Ordered Pairs We define ordered pairs
Notation Let $X$ be a nonempty set. Let $x,y\in X$. "$\{x,y\}$" is notation for "$\{z\in X:z=x\,\vee\, z=y\}$." "$\{x\}$" is notation for "$\{ x,x \}$."
Definition Let $X$ be a nonempty set. Let $x,y\in X$. The ordered pair with first coordinate $x$ and second coordinate $y$ is $\{ \{x\},\{x,y\} \}$.
Notation Let $X$ be a nonempty set. Let $x,y\in X$. "$ (x,y)$" is notation for "ordered pair with first coordinate $x$ and second coordinate $y$."
Remark Let $X$ be a nonempty set. Let $x,y,u,v\in X$. If $(x,y)=(u,v)$, then $x=u$ and $y=v$.
Cartesian Products We define Cartesian products
Proposition For all sets $A$ and $B$, there exists a unique set whose elements are exactly those elements $(a,b)$ such that $a\in A$ and $b\in B$.
Proof Let $A$ and $B$ be arbitrary sets. Define $V\overset{\mathrm{def}}{=} \left\{\mathcal{X}\in \mathcal{P}(\mathcal{P}(A\cup B)):\exists a\in A,\exists b\in B[\mathcal{X}=(a,b)]  \right\}$. Therefore $V$ is a set whose elements are exactly those elements $(a,b)$ such that $a\in A$ and $b\in B$. By the axiom of extensionality, $V$ is unique.$\qquad\square$
Definition Let $A$ and $B$ be sets. The Cartesian product of $A$ and $B$ is the set whose elements are exactly those elements $(a,b)$ such that $a\in A$ and $b\in B$.

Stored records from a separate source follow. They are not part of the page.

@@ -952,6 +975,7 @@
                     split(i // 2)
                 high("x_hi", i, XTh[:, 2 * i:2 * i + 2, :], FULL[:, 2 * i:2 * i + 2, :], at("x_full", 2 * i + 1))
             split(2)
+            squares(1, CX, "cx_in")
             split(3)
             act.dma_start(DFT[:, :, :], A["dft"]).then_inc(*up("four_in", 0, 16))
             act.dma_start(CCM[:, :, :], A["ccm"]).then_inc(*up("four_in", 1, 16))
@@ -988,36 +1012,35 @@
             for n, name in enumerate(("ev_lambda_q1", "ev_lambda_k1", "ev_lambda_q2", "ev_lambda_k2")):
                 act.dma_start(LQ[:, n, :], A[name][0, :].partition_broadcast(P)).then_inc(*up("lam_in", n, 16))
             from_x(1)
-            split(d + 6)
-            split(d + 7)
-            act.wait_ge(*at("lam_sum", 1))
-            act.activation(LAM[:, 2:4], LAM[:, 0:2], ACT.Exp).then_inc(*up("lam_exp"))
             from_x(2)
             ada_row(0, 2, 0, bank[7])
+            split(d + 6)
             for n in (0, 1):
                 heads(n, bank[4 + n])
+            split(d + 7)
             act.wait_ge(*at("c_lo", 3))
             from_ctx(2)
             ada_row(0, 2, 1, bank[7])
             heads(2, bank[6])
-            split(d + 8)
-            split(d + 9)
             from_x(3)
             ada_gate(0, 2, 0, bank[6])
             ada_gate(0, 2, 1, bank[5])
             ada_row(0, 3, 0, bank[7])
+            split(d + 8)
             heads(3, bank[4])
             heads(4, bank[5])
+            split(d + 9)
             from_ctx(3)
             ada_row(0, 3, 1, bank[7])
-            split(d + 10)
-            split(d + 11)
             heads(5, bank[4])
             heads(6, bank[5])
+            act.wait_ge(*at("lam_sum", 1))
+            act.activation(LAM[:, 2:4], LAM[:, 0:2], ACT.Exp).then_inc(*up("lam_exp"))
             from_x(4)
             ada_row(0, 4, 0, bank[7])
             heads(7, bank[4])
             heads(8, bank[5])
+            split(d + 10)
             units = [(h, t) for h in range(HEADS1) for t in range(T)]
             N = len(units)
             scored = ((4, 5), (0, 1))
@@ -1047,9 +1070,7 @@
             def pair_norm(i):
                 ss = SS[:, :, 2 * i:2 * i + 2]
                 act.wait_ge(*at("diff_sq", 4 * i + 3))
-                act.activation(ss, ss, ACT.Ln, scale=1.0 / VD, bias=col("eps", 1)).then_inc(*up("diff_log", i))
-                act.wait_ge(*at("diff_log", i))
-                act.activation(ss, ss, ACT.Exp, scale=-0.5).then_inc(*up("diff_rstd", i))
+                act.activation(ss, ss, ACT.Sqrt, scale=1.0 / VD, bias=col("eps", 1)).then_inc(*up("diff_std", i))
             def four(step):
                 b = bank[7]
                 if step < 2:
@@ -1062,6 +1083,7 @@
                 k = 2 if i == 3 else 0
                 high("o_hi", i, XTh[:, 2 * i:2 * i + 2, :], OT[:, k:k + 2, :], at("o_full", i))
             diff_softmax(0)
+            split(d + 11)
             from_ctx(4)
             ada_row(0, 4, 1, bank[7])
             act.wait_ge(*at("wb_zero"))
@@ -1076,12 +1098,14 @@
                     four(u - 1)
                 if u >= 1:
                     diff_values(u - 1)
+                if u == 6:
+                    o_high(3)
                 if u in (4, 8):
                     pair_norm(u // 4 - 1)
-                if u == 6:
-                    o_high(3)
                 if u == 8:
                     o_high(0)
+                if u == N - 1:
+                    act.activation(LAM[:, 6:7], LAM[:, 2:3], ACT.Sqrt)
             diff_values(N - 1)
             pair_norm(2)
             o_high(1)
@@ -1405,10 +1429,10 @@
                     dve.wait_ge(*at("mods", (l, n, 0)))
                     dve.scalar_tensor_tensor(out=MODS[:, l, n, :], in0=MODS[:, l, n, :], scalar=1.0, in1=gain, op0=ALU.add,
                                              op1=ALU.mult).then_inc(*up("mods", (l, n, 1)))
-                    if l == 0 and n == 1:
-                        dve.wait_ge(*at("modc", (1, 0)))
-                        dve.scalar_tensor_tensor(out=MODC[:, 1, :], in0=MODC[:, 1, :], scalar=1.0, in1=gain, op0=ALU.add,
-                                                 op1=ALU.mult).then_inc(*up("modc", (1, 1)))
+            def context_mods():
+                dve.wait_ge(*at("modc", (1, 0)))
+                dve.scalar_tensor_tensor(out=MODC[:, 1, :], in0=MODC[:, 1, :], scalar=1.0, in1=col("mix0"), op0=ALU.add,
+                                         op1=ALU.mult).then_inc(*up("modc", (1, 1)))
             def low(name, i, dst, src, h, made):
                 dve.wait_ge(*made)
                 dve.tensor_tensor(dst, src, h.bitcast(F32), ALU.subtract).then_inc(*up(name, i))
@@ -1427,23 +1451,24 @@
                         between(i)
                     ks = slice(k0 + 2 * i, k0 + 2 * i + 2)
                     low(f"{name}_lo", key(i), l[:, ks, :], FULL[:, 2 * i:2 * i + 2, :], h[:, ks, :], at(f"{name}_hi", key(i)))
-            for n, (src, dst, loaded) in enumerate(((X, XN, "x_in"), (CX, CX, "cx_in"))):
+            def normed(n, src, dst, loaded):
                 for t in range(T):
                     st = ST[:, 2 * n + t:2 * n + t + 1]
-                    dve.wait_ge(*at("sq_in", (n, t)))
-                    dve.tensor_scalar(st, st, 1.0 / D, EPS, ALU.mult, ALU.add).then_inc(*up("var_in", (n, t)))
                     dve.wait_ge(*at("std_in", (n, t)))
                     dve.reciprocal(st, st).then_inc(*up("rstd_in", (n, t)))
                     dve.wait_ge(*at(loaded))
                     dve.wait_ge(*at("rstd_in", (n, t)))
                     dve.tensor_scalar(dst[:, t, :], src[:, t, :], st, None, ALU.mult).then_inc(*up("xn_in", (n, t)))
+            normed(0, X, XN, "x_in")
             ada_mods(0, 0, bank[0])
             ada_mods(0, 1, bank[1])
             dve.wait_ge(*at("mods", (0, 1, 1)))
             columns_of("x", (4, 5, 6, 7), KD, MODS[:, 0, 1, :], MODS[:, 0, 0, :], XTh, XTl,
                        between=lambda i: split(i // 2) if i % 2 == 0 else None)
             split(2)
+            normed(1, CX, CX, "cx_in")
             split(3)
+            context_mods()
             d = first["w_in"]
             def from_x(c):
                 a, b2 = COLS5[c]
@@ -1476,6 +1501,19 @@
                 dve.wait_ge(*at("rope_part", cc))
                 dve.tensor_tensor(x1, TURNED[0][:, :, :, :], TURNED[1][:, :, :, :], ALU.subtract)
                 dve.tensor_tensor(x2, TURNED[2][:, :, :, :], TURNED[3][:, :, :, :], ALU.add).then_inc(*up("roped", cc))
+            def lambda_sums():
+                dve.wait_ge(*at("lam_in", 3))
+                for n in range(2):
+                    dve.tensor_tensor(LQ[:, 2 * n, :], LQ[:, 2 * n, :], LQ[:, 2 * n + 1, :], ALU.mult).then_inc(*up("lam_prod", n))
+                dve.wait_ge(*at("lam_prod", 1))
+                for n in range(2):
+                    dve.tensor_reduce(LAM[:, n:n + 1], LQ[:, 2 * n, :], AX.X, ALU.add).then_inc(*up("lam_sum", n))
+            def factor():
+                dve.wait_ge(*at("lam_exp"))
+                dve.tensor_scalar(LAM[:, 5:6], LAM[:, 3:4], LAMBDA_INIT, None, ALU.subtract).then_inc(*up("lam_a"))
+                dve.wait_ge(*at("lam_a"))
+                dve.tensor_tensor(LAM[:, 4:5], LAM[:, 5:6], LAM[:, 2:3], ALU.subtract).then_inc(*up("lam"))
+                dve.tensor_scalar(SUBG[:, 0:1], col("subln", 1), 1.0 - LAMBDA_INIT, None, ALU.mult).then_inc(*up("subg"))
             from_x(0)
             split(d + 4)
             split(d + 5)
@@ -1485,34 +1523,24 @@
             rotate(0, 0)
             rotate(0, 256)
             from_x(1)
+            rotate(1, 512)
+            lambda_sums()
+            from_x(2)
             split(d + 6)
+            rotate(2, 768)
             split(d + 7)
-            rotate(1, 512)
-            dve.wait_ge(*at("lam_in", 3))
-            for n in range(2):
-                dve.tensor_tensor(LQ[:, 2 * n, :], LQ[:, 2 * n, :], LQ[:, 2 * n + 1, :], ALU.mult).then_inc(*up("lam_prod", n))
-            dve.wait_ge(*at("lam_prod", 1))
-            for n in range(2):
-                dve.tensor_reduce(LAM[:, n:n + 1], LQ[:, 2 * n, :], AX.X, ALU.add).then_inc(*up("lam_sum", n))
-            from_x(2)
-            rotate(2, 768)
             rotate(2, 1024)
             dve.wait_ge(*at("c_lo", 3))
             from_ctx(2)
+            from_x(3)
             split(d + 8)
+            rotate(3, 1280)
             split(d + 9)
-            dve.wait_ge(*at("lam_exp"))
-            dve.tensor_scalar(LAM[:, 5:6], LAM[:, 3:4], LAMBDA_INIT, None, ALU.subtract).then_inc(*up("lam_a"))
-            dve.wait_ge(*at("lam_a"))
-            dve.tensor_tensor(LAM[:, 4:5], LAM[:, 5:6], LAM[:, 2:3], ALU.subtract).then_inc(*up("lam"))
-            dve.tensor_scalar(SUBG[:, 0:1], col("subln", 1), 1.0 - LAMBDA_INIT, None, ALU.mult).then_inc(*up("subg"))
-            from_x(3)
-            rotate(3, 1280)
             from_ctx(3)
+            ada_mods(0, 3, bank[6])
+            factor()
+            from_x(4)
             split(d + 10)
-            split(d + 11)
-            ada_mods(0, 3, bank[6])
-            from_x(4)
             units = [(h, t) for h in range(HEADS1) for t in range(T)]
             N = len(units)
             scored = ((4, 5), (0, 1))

Notation Let $A$ and $B$ be sets. $A\times B$ is notation for "Cartesian product of $A$ and $B$."
Existence



[Sorry for posting pictures; I prefer to typeset in my LaTeX editor \newcommands + autocompletion. If you're up to the challenge, please update my post by replacing the pictures with genuine code]

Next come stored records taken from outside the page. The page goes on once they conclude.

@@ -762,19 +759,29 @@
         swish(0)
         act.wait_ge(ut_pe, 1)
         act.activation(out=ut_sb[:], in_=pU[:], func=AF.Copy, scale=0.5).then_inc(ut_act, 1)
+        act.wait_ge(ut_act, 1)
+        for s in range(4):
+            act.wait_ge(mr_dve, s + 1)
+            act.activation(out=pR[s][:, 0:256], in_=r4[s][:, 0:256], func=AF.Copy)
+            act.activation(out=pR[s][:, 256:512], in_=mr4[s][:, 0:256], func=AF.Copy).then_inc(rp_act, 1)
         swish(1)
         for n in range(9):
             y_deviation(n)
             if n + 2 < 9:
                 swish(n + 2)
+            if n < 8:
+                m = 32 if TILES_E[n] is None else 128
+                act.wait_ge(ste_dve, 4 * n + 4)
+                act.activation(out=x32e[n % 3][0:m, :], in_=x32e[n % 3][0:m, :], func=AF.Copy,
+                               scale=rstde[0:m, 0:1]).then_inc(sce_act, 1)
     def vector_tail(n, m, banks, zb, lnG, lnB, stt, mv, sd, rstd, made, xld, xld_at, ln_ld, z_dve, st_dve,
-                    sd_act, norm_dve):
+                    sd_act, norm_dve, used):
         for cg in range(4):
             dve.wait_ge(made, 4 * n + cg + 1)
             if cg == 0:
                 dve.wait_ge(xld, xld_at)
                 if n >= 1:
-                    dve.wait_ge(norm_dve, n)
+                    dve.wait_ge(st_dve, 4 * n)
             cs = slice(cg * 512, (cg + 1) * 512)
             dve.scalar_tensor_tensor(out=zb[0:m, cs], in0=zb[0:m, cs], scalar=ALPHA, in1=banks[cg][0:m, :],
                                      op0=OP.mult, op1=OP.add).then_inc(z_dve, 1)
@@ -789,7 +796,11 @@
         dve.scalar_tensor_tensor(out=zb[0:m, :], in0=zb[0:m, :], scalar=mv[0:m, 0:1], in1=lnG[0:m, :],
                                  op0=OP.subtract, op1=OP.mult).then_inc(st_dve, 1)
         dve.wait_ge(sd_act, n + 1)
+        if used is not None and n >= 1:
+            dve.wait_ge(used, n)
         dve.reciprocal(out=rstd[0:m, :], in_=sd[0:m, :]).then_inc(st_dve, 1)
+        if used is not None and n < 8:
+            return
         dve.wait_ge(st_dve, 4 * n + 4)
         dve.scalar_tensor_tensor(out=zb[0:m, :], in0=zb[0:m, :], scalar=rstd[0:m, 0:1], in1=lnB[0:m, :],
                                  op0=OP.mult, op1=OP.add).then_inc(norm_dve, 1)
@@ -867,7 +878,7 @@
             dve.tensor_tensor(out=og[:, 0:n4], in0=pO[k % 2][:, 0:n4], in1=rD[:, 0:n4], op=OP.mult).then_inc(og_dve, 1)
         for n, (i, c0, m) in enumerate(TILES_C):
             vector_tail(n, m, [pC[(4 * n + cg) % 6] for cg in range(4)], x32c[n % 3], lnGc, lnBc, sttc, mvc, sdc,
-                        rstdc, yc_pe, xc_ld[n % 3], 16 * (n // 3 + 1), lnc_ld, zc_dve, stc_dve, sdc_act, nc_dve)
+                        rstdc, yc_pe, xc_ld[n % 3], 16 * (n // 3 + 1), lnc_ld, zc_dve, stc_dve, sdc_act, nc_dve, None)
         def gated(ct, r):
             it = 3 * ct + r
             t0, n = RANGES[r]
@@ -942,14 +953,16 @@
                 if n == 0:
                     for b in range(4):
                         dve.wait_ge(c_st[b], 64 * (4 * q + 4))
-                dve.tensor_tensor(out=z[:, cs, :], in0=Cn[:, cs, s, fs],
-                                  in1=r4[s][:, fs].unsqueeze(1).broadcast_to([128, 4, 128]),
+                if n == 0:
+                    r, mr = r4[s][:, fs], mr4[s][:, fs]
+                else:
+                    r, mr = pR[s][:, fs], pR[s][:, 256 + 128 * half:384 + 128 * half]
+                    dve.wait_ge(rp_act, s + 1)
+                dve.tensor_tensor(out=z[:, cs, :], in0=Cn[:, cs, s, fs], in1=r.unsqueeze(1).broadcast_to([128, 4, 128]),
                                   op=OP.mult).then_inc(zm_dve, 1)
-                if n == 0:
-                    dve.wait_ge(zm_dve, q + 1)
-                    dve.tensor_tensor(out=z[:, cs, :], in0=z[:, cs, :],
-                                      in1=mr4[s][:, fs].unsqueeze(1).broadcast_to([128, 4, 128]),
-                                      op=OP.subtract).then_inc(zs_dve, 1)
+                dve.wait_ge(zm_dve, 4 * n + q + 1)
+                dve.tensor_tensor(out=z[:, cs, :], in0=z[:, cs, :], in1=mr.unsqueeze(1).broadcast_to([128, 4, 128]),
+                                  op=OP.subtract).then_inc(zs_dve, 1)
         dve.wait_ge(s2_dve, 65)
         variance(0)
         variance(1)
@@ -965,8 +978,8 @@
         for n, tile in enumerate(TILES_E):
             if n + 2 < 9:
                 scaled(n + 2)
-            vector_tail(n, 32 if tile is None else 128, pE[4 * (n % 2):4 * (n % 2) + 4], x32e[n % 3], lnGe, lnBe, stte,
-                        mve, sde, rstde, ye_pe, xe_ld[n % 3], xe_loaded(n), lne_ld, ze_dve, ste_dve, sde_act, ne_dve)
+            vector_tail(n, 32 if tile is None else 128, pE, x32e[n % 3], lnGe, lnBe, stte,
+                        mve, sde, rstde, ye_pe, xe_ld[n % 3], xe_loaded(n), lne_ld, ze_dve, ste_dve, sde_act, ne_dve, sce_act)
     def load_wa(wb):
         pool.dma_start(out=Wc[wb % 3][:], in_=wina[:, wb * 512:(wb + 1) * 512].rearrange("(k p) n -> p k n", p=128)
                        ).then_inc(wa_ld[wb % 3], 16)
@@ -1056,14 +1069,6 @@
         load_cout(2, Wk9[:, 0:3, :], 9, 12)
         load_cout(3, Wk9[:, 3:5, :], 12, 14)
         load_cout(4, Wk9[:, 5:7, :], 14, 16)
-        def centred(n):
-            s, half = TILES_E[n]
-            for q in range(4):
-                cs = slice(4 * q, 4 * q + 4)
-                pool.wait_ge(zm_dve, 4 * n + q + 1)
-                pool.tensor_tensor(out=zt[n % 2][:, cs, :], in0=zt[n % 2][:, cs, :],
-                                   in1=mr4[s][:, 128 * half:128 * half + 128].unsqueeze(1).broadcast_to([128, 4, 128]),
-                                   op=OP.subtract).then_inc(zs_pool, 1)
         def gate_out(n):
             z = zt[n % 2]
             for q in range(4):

A: Each ordered pair $\langle x,y\rangle\in R$ is actually a set of the form $\{\{x\},\{x,y\}\}$. Recall that $x\in\bigcup y$ if and only if there is a $z\in y$ such that $x\in z$. Thus, the elements of $\bigcup R$ are sets of the form $\{x\}$ and $\{x,y\}$ for the ordered pairs $\langle x,y\rangle\in R$, and the elements of $\bigcup\bigcup R$ are elements of the underlying set for the relation. Specifically:
$$\begin{align*}
\operatorname{dom}R&=\left\{x\in\bigcup\bigcup R:\exists y\in\bigcup\bigcup R\big(\langle x,y\rangle\in R\big)\right\}\\
\operatorname{ran}R&=\left\{y\in\bigcup\bigcup R:\exists x\in\bigcup\bigcup R\big(\langle x,y\rangle\in R\big)\right\}\;,\text{ and}\\
R^{-1}&=\left\{\langle y,x\rangle\in\left(\bigcup\bigcup R\right)\times\left(\bigcup\bigcup R\right):\langle x,y\rangle\in R\right\}\;.
\end{align*}\tag{1}$$
In each case it’s clear that the sets that I’ve defined exist, via the union axiom and comprehension schema. (I am assuming that if you have ordered pairs, you have Cartesian products.) It’s also clear that they are at least subsets of what they purport to be, e.g., that everything in my definition of the domain of $R$ actually is in what we think of as the domain of $R$. The only thing that might still be open to question is whether these definitions actually pick up everything that they ought to pick up, but the introductory comments cover that. If, for example, $\langle x,y\rangle\in R$, then $\{x,y\}\in\bigcup R$, so $x,y\in\bigcup\bigcup R$, and the definitions in $(1)$ really do pick up $x$ in $\operatorname{dom}R$, $y\in\operatorname{ran}R$, and $\langle y,x\rangle$ in $R^{-1}$.